Go, Bafana! Outras aventuras na Copa 2010!
Imagem: Zakumi/Copa 2010
Na última vez em que passamos por aqui, falava sobre as agruras de minha nova amiga russa, Alya, com leões brincalhões num parque da África do Sul. Ela desistiu de me acompanhar, para fazer algo mais seguro, tipo bungee jump. Minha próxima parada era o complexo de cavernas de Maropeng, próximo daquele parque.
O complexo é mais conhecido como Cradle of Humankind, em bom português “o berço da humanidade”. Trata-se de um imenso sítio arqueológico de 47 mil hectares, com fósseis de hominídeos, animais e plantas, descoberto por acaso. Assim como o acontecimento que acabou dando relevância ao local.
Um pequeno passo para a humanidade
Dois milhões e meio de anos atrás, um jovem australopithecus africanus corria em um campo aberto quando pisou onde não devia, abrindo um buraco no teto da caverna. Caindo de quinze metros, acabou indo desta para melhor.
Em 1924, dois arqueólogos entraram no complexo de cavernas e acharam sua ossada completinha, a mais antiga e completa de um hominídeo encontrada até hoje. Curtindo uma fama póstuma, repousa hoje no Museu local. E comprova que adolescentes deveriam escutar mais seus pais e não sair por aí correndo pela savana.

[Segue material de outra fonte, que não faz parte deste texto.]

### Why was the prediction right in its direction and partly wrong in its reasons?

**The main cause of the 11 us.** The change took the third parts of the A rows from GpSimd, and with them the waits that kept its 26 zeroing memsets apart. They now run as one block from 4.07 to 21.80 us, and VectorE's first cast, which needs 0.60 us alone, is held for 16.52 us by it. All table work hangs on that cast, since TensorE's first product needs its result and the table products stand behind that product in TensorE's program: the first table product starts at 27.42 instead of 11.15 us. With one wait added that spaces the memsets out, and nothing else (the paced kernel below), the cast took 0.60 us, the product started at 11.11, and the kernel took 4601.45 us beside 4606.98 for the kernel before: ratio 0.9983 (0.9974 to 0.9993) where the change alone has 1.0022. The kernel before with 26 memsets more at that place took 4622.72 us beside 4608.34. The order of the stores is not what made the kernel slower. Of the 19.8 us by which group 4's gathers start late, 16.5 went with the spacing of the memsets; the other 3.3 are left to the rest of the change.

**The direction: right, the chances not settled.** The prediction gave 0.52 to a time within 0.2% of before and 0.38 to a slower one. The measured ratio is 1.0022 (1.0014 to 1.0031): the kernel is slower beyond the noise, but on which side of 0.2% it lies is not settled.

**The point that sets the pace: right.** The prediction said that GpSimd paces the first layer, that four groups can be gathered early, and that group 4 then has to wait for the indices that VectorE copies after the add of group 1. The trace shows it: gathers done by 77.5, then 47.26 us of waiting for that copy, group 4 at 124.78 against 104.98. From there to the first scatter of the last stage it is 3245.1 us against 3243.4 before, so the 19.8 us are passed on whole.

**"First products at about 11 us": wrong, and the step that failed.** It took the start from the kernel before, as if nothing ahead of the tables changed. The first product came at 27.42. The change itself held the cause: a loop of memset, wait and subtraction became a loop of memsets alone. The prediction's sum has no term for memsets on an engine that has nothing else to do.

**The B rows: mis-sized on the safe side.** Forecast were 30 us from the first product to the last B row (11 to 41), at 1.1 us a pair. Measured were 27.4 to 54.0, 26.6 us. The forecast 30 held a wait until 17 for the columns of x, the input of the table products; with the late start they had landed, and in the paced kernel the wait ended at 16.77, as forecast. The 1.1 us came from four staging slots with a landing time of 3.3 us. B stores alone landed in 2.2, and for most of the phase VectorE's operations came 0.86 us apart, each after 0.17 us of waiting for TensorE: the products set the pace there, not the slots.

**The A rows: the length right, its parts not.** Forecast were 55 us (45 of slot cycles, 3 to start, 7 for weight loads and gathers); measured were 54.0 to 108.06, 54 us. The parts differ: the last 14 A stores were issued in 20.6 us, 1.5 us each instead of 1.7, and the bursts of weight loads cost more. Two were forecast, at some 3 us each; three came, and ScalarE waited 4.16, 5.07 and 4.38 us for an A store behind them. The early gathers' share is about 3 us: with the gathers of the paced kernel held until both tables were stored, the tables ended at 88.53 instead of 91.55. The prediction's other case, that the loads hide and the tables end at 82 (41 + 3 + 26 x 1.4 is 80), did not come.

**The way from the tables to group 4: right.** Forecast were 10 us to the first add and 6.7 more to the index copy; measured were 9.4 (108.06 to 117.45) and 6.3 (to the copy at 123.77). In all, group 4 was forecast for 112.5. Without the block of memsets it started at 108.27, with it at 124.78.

Caso tenham se esquecido, eu estava no país para cobrir o que acontecia de inusitado durante uma Copa do Mundo. Mas até agora, não tinha me aventurado a sequer entrar em um estádio.
Bola para a frente!
Mudei isso em 20 de junho. Fui ao imponente Soccer City (um dos estádios mais bonitos que conheci, se bem que não conheço muitos) e resolvi testar se meu crachá dava acesso às arquibancadas, quem sabe ao campo. Dava.
O jogo era entre Brasil e Costa do Marfim. Confesso que estava furiosa: Dunga, o técnico da Seleção, teimoso, não convocou Neymar, Ganso, Robinho e André, que na época voavam baixo no meu Santos. Tenho certeza que a história seria outra.
Entrei depois que o jogo começou, saí antes de acabar. Mas vi o Brasil fazer um golaço, classificando-se para as oitavas, numa partida que teve Drogba, soco, tapa, pontapé, cartão vermelho para Kaká e dois gols de Luis Fabiano, sendo que um deles não teve la mano de Dios, à moda argentina, mas teve o braço.
Minha modesta e quase ordinária opinião: futebol é futebol em qualquer lugar do planeta. A torcida fica um pouco diferente numa Copa; vi dinamarqueses, chilenos, neozelandeses, gregos e portugueses, trajando a nossa amarelinha e torcendo pelo Brasil como se o fizessem desde criancinhas. Assim como uma tremenda galera de outras nacionalidades com as cores da Costa do Marfim.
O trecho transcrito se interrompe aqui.